=== Task inputs ===

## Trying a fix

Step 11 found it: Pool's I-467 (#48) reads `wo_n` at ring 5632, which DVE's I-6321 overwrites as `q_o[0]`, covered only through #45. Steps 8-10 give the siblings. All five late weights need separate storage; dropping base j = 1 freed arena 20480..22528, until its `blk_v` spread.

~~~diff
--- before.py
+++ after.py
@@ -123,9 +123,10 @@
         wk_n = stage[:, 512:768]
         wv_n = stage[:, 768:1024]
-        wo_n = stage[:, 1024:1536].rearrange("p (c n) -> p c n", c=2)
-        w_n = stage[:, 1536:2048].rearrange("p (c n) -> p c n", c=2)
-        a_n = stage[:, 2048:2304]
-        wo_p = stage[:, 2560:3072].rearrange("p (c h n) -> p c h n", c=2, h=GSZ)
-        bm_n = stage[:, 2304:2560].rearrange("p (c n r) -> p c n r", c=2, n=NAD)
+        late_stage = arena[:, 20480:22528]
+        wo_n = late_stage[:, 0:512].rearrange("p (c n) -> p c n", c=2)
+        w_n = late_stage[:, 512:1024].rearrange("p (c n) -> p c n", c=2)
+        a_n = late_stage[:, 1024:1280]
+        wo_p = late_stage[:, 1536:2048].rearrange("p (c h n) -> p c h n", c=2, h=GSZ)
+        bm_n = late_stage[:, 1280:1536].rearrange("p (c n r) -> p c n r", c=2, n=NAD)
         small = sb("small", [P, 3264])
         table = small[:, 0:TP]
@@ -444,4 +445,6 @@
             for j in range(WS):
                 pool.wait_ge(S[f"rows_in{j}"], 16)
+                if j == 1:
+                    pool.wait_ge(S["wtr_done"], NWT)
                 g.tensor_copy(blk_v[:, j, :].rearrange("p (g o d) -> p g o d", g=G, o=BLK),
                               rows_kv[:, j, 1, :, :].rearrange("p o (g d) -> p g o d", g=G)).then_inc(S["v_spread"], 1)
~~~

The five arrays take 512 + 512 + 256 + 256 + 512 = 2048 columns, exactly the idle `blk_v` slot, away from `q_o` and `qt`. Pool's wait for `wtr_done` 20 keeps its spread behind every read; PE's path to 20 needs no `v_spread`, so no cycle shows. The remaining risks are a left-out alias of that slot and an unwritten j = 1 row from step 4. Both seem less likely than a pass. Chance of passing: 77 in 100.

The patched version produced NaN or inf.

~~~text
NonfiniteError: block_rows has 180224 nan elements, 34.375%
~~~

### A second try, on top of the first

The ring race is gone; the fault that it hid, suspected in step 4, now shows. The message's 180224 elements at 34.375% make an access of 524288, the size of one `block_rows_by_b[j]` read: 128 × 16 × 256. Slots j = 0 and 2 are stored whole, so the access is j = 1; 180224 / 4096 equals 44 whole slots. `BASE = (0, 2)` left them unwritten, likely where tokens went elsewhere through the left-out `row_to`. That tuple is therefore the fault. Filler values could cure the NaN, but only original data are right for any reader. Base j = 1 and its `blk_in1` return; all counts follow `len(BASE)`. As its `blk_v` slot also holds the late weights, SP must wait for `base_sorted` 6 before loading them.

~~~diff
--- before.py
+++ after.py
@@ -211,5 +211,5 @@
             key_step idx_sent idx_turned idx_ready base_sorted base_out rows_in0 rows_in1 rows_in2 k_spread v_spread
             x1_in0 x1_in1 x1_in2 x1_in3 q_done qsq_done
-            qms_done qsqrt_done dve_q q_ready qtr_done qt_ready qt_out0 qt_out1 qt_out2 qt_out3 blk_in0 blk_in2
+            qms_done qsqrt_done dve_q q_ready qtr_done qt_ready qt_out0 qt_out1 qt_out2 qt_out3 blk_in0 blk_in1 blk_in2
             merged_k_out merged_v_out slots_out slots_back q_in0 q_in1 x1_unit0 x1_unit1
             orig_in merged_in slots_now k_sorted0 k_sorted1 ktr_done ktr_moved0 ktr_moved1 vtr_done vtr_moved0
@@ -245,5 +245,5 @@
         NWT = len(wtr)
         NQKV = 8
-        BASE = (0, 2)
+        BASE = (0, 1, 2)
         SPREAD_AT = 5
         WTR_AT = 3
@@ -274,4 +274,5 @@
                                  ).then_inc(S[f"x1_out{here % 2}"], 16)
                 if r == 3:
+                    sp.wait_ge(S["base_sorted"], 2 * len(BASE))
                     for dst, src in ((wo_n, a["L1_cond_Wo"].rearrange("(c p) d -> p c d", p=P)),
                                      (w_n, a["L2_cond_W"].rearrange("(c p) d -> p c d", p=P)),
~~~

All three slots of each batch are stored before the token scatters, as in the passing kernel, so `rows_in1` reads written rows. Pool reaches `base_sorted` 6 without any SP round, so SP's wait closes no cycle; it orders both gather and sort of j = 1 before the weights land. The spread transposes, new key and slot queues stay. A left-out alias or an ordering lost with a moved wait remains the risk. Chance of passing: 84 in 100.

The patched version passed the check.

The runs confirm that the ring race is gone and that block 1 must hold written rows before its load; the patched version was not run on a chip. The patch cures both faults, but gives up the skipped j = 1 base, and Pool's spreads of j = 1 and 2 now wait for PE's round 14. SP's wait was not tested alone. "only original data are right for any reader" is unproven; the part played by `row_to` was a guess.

=== Task description ===
Write out each line of the data above again, exactly as given.

=== Exercise solution ===
## Trying a fix

Step 11 found it: Pool's I-467 (#48) reads `wo_n` at ring 5632, which DVE's I-6321 overwrites as `q_o[0]`, covered only through #45. Steps 8-10 give the siblings. All five late weights need separate storage; dropping base j = 1 freed arena 20480..22528, until its `blk_v` spread.

~~~diff
--- before.py
+++ after.py
@@ -123,9 +123,10 @@
         wk_n = stage[:, 512:768]
         wv_n = stage[:, 768:1024]
-        wo_n = stage[:, 1024:1536].rearrange("p (c n) -> p c n", c=2)
-        w_n = stage[:, 1536:2048].rearrange("p (c n) -> p c n", c=2)
-        a_n = stage[:, 2048:2304]
-        wo_p = stage[:, 2560:3072].rearrange("p (c h n) -> p c h n", c=2, h=GSZ)
-        bm_n = stage[:, 2304:2560].rearrange("p (c n r) -> p c n r", c=2, n=NAD)
+        late_stage = arena[:, 20480:22528]
+        wo_n = late_stage[:, 0:512].rearrange("p (c n) -> p c n", c=2)
+        w_n = late_stage[:, 512:1024].rearrange("p (c n) -> p c n", c=2)
+        a_n = late_stage[:, 1024:1280]
+        wo_p = late_stage[:, 1536:2048].rearrange("p (c h n) -> p c h n", c=2, h=GSZ)
+        bm_n = late_stage[:, 1280:1536].rearrange("p (c n r) -> p c n r", c=2, n=NAD)
         small = sb("small", [P, 3264])
         table = small[:, 0:TP]
@@ -444,4 +445,6 @@
             for j in range(WS):
                 pool.wait_ge(S[f"rows_in{j}"], 16)
+                if j == 1:
+                    pool.wait_ge(S["wtr_done"], NWT)
                 g.tensor_copy(blk_v[:, j, :].rearrange("p (g o d) -> p g o d", g=G, o=BLK),
                               rows_kv[:, j, 1, :, :].rearrange("p o (g d) -> p g o d", g=G)).then_inc(S["v_spread"], 1)
~~~

The five arrays take 512 + 512 + 256 + 256 + 512 = 2048 columns, exactly the idle `blk_v` slot, away from `q_o` and `qt`. Pool's wait for `wtr_done` 20 keeps its spread behind every read; PE's path to 20 needs no `v_spread`, so no cycle shows. The remaining risks are a left-out alias of that slot and an unwritten j = 1 row from step 4. Both seem less likely than a pass. Chance of passing: 77 in 100.

The patched version produced NaN or inf.

~~~text
NonfiniteError: block_rows has 180224 nan elements, 34.375%
~~~

### A second try, on top of the first

The ring race is gone; the fault that it hid, suspected in step 4, now shows. The message's 180224 elements at 34.375% make an access of 524288, the size of one `block_rows_by_b[j]` read: 128 × 16 × 256. Slots j = 0 and 2 are stored whole, so the access is j = 1; 180224 / 4096 equals 44 whole slots. `BASE = (0, 2)` left them unwritten, likely where tokens went elsewhere through the left-out `row_to`. That tuple is therefore the fault. Filler values could cure the NaN, but only original data are right for any reader. Base j = 1 and its `blk_in1` return; all counts follow `len(BASE)`. As its `blk_v` slot also holds the late weights, SP must wait for `base_sorted` 6 before loading them.

~~~diff
--- before.py
+++ after.py
@@ -211,5 +211,5 @@
             key_step idx_sent idx_turned idx_ready base_sorted base_out rows_in0 rows_in1 rows_in2 k_spread v_spread
             x1_in0 x1_in1 x1_in2 x1_in3 q_done qsq_done
-            qms_done qsqrt_done dve_q q_ready qtr_done qt_ready qt_out0 qt_out1 qt_out2 qt_out3 blk_in0 blk_in2
+            qms_done qsqrt_done dve_q q_ready qtr_done qt_ready qt_out0 qt_out1 qt_out2 qt_out3 blk_in0 blk_in1 blk_in2
             merged_k_out merged_v_out slots_out slots_back q_in0 q_in1 x1_unit0 x1_unit1
             orig_in merged_in slots_now k_sorted0 k_sorted1 ktr_done ktr_moved0 ktr_moved1 vtr_done vtr_moved0
@@ -245,5 +245,5 @@
         NWT = len(wtr)
         NQKV = 8
-        BASE = (0, 2)
+        BASE = (0, 1, 2)
         SPREAD_AT = 5
         WTR_AT = 3
@@ -274,4 +274,5 @@
                                  ).then_inc(S[f"x1_out{here % 2}"], 16)
                 if r == 3:
+                    sp.wait_ge(S["base_sorted"], 2 * len(BASE))
                     for dst, src in ((wo_n, a["L1_cond_Wo"].rearrange("(c p) d -> p c d", p=P)),
                                      (w_n, a["L2_cond_W"].rearrange("(c p) d -> p c d", p=P)),
~~~

All three slots of each batch are stored before the token scatters, as in the passing kernel, so `rows_in1` reads written rows. Pool reaches `base_sorted` 6 without any SP round, so SP's wait closes no cycle; it orders both gather and sort of j = 1 before the weights land. The spread transposes, new key and slot queues stay. A left-out alias or an ordering lost with a moved wait remains the risk. Chance of passing: 84 in 100.

The patched version passed the check.

The runs confirm that the ring race is gone and that block 1 must hold written rows before its load; the patched version was not run on a chip. The patch cures both faults, but gives up the skipped j = 1 base, and Pool's spreads of j = 1 and 2 now wait for PE's round 14. SP's wait was not tested alone. "only original data are right for any reader" is unproven; the part played by `row_to` was a guess.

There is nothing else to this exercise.